It is admired the world over as an exquisite depiction of maternal grief. But Michelangelo’s Pieta has overshadowed two other moving sculptures on the same subject by the Renaissance giant.
That is why Florence’s Opera del Duomo museum in Italy is putting on display together for the first time all three versions of the Virgin Mary mourning over the body of her son Jesus Christ.
The Tuscan museum’s original Bandini goes on show Thursday alongside casts of the Pieta and Rondanini, which are on loan from the Vatican Museums.
Positioned to face each other in an intimate setting, there are striking contrasts between these variations, which mark different phases in the life of the artist, who died aged 88 in 1564.

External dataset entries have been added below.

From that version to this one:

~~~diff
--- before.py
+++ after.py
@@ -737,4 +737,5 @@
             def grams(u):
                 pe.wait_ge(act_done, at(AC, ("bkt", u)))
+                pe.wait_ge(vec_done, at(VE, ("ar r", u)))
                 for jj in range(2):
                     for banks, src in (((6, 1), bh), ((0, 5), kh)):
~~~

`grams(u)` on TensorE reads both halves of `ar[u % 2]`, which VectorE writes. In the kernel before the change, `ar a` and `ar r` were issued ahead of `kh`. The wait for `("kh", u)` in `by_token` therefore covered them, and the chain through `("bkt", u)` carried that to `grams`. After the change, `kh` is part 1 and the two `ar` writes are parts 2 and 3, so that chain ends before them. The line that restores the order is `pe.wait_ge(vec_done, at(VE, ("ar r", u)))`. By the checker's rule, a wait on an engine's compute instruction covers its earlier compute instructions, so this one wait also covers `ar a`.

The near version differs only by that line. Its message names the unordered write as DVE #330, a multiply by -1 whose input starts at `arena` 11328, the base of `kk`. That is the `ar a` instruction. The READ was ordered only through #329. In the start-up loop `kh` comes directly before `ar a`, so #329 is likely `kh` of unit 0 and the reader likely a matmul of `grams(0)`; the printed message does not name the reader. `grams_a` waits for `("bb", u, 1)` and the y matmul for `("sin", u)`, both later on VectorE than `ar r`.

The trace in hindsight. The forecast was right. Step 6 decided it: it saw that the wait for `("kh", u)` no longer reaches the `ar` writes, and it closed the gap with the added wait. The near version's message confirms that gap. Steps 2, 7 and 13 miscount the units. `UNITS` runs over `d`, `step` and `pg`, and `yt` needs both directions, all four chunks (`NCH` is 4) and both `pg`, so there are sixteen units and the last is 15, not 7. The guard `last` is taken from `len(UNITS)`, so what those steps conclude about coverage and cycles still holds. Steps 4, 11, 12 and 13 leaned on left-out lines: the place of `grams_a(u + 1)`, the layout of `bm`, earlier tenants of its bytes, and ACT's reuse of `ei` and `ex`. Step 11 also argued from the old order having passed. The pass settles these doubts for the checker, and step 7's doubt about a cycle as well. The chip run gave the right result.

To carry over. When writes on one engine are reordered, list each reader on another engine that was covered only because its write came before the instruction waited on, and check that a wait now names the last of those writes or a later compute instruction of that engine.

The museum’s director, Timothy Verdon, said it was a unique opportunity to “observe Michelangelo’s intellectual maturation on the theme of the sacred.”
The exhibition, which runs until Aug. 1, “highlights the link between life and art in this religious sculptor, who served the popes for most of his career.”
The Pieta housed at the Vatican — masterfully executed when Michelangelo was not yet 25 years old — amazed his contemporaries, who were dazzled by the beauty of this virgin, clothed in billowing drapery.
The artist rejected criticism that his Mary was too youthful, saying purity kept women beautiful.
Mary cradles her 33-year old son, whose serene expression suggests he could almost be sleeping in a nod to the coming resurrection — the rising of Jesus from the dead in Christian belief.
This sculpture was damaged by a Hungarian hammer-wielding attacker in 1972, and the restored work of art is now protected behind bulletproof glass.
Centuries earlier, Michelangelo himself — dissatisfied with the Bandini, his second pieta — attacked it with a hammer, leaving marks which can still be seen today on Jesus’ shoulder and Mary’s hand.
This version was done when the then-72-year old artist was suffering from depression. Convinced death was near, Michelangelo took a vow of poverty and placed religion at the center of his life.
He lent his own features and beard to the character of Nicodemus, who dominates the Bandini, shielding Jesus, Mary Magdalene and Mary, who here has lost her earlier timeless beauty.
The Rondanini is without doubt the most surprising: stunningly modern, this stripped-down sculpture, about two meters high, was begun around 1552, when the artist was nearly 80 years old.
It was found in his home in Rome, where he worked until his death. Juxtaposing the three works “allows us to measure the evolution of Michelangelo’s style over the 50 years that separate the first pieta from the other two, and the even more drastic and striking change between the last two,” Verdon said.
The last pieta feels unfinished and far removed from the aesthetic canons of the time, but experts also see it as a message of faith and the importance of looking beyond appearances to the essential.
Gone is the rich drapery, gone are the supporting characters.
Mary and her son, whose faces and bodies are reduced to sketches, are once again represented alone in an extreme simplicity that reinforces the spiritual power of Michelangelo Buonarroti’s last work.